5. Document Tool Contracts
Each tool should have clear documentation:
- What inputs it accepts
- What outputs it returns
- Error conditions and responses
- Rate limits and costs
6. Use Staging Environments
Test agent changes in staging before production. Agent behavior can change subtly with prompt tweaks. Verify with real-world test cases.
For complex agent architectures and custom implementations, our workflow development services can accelerate your project. For architectural guidance, explore our n8n consulting services.
Frequently Asked Questions
How do I make my AI agent remember previous conversations?
Add a Memory node to your AI Agent. For testing, use Simple Memory which stores history in n8n’s memory during execution.
For production, use Postgres Chat Memory or Redis Chat Memory which persist conversations across sessions.
The key is the Session ID parameter. Use a consistent ID per user or conversation (like user_123_conv_456) so the agent loads the correct history. Without memory, every message starts a new conversation with no context.
Why does my agent keep calling the same tool repeatedly in a loop?
This happens when the tool returns results the agent doesn’t understand or can’t use to make progress.
Check three things:
- Verify the tool returns clear, actionable data
- Ensure your prompt explains how to interpret tool results and when the task is complete
- Add a maximum iteration limit in your chat model settings if available
The agent loop continues until the LLM decides the goal is achieved. If it never recognizes completion, it loops forever.
Can I use multiple AI agents in one workflow?
Yes, and this is often the best architecture for complex tasks.
Create separate AI Agent nodes for different responsibilities (one for classification, one for research, one for response generation). Connect them with standard n8n nodes to route data based on the first agent’s output.

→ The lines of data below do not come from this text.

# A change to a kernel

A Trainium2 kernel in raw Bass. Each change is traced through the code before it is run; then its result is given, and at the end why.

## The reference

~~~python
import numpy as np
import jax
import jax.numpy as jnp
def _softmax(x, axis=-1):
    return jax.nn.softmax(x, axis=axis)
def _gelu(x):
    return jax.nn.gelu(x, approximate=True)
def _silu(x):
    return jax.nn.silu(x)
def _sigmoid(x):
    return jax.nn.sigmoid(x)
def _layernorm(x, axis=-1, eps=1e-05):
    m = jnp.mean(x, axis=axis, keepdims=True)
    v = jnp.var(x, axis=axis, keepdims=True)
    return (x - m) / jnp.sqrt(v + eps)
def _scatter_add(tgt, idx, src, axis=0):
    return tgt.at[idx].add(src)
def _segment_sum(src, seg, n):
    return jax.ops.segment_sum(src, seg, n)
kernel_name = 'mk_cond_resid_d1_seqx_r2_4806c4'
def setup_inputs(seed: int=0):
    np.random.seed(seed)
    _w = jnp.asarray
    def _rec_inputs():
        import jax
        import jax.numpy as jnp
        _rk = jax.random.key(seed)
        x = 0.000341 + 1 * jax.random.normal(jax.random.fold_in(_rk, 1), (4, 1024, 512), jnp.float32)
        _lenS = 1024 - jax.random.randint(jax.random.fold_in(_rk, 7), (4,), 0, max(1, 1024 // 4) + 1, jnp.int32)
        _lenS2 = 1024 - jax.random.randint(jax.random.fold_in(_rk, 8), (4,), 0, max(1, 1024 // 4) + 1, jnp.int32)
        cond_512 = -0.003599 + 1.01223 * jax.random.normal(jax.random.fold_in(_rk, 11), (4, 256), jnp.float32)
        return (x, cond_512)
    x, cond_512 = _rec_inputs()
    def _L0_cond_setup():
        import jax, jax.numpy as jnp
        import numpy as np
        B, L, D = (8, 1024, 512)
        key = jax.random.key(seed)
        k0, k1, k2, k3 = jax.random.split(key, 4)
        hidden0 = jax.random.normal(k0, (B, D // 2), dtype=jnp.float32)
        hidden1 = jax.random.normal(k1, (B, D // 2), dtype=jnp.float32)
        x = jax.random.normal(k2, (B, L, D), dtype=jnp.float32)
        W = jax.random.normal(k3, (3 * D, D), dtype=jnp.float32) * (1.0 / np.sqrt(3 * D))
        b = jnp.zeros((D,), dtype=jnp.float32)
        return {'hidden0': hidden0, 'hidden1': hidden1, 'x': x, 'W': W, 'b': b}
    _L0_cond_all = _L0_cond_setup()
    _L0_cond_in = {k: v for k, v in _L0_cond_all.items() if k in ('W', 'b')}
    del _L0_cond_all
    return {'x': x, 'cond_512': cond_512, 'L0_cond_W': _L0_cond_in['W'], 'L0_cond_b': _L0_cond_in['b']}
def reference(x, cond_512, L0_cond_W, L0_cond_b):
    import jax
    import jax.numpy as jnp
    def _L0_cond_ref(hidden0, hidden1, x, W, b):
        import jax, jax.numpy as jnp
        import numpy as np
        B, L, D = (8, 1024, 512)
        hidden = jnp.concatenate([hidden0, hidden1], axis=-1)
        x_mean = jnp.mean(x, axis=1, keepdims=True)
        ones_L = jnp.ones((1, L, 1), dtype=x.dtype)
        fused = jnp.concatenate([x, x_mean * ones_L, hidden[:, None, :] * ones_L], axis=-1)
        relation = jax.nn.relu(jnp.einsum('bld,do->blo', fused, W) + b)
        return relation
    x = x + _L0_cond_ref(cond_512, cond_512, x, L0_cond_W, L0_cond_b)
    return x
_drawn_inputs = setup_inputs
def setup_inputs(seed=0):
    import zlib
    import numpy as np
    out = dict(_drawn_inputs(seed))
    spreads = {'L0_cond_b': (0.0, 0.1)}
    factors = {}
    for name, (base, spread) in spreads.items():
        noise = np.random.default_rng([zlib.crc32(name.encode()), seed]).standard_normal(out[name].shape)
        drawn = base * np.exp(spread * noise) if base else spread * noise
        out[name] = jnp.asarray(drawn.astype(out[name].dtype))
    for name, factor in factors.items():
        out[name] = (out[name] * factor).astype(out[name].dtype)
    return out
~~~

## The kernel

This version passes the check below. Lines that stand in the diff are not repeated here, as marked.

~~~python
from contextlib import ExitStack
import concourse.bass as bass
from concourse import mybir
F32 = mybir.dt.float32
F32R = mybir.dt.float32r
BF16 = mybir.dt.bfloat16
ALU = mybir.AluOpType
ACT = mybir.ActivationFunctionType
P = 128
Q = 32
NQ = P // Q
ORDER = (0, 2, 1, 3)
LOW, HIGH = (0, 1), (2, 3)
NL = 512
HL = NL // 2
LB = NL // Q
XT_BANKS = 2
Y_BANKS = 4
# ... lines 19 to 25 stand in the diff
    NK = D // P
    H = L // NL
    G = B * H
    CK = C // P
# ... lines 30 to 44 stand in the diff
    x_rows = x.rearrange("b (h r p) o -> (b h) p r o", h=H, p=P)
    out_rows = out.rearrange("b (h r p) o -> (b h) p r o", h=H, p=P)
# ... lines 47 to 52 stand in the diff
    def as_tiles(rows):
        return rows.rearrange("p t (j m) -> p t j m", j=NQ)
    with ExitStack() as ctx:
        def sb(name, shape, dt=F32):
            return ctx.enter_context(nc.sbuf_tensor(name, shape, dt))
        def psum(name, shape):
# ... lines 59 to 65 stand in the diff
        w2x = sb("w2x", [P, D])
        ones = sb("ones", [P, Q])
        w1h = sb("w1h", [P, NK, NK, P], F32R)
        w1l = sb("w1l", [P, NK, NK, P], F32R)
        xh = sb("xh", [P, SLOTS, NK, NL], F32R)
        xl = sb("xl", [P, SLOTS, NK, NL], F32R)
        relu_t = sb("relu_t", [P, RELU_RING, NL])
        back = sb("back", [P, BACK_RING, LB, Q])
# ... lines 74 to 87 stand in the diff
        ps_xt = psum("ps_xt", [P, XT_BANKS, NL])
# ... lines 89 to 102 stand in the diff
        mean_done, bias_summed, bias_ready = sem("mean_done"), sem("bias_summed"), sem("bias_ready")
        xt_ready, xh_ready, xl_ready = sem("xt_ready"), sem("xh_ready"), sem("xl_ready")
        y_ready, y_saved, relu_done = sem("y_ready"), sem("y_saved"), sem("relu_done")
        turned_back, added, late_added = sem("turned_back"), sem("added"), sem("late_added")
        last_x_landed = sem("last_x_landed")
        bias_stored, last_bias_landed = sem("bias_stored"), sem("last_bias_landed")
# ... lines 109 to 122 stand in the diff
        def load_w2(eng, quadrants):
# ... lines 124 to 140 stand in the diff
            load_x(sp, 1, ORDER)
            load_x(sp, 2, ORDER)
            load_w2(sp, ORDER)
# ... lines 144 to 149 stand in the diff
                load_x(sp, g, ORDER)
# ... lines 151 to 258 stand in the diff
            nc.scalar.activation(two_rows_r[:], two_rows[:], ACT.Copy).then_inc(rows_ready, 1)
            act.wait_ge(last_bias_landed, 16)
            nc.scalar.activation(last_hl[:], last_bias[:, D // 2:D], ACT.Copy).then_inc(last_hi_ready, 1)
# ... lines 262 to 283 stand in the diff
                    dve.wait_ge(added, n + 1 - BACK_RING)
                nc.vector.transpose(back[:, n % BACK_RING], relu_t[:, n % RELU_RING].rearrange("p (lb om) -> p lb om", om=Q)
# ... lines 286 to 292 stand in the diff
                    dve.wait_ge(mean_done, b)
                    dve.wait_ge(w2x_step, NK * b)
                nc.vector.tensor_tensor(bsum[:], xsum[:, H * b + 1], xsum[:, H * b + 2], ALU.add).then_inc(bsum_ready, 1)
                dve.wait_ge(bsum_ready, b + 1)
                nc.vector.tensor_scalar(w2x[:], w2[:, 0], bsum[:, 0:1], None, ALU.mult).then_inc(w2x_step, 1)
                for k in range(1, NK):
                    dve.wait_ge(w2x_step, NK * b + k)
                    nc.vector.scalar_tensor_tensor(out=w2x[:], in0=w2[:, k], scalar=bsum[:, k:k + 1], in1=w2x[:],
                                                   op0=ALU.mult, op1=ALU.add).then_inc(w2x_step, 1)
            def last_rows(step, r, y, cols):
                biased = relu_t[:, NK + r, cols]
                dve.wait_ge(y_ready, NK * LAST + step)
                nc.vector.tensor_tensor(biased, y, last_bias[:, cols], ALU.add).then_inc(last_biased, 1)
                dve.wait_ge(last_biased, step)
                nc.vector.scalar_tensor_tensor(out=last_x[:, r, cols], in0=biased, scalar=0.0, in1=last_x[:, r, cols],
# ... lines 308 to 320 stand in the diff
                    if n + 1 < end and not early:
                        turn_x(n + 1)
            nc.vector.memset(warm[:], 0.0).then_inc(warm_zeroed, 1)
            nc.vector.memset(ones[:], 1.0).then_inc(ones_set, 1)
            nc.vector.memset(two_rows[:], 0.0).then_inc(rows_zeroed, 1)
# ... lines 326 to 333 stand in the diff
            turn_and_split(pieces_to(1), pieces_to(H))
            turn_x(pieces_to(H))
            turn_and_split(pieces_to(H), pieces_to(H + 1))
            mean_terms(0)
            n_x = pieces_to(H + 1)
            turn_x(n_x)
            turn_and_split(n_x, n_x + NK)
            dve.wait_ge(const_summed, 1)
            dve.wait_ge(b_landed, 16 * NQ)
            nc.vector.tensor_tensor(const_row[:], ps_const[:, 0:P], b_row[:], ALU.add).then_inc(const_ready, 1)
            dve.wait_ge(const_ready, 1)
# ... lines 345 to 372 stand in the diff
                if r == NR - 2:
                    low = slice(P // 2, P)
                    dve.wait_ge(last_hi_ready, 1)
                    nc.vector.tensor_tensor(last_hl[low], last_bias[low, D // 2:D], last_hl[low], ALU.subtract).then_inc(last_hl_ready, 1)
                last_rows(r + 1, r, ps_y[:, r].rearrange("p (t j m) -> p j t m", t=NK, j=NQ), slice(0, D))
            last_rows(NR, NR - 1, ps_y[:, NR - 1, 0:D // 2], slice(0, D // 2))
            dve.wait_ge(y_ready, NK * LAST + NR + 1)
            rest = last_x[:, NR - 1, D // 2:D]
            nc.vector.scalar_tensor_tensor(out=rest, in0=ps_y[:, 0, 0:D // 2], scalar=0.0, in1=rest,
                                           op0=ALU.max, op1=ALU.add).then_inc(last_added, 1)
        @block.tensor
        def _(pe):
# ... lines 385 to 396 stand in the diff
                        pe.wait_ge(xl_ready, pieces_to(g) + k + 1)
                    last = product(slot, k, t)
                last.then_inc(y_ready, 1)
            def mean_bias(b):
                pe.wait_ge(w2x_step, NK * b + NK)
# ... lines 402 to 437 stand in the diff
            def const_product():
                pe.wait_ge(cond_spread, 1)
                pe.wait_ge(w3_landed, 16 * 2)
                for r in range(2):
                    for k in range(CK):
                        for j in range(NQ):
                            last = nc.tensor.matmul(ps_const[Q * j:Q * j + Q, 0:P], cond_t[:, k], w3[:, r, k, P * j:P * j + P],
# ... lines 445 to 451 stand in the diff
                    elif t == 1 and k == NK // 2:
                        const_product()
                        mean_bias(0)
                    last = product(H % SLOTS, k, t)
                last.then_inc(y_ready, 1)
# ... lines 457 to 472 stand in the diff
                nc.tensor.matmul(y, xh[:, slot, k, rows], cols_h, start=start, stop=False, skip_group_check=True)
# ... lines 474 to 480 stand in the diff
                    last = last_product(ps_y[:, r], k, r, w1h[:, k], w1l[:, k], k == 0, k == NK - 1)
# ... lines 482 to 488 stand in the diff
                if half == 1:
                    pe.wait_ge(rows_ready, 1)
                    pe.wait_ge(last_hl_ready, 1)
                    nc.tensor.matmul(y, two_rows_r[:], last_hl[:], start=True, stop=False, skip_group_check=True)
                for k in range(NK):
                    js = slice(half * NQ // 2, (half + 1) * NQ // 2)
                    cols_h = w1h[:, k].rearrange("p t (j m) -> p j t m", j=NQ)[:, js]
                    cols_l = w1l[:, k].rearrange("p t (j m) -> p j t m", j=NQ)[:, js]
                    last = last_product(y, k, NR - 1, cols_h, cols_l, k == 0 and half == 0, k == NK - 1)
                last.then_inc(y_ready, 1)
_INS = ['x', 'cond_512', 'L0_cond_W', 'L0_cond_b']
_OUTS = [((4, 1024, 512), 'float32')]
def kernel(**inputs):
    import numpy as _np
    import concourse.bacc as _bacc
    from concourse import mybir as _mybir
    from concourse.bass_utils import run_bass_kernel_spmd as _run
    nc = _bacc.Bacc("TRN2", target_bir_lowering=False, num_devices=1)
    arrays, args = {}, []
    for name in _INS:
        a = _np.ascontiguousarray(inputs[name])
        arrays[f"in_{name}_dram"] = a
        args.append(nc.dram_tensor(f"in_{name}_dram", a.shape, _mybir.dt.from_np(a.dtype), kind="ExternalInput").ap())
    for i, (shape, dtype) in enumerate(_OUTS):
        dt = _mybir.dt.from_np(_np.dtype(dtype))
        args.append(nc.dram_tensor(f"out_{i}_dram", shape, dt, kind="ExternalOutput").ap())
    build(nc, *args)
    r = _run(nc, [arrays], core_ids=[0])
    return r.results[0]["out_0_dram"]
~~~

You can also use the Workflow tool to let one agent call another agent’s workflow as a sub-routine. This separation of concerns makes debugging easier and failures more isolated.
How do I handle it when the LLM returns unexpected or malformed responses?
Enable Continue On Fail on your AI Agent node so errors don’t crash the workflow.
Add a Code node after the agent to validate the response structure. Check for required fields, reasonable values, and expected formats. If validation fails, route to a fallback response or retry logic.
For structured outputs, use output parsers in your chat model configuration to enforce JSON schemas. Always have a graceful fallback message for when things go wrong.
What’s the best way to limit API costs when using AI agents?
Several strategies work together:
- Limit memory: Use Window Buffer Memory with a small window (5-10 messages) to reduce context sent to the LLM
- Right-size models: Choose the smallest model that handles your use case - often significantly cheaper
- Cache queries: Store responses to frequent identical questions
- Set token limits: Configure maximum tokens in your chat model settings
- Track usage: Add a Code node to log token usage per execution and set up cost alerts
Also consider whether simpler non-agent approaches could handle common cases without LLM reasoning overhead.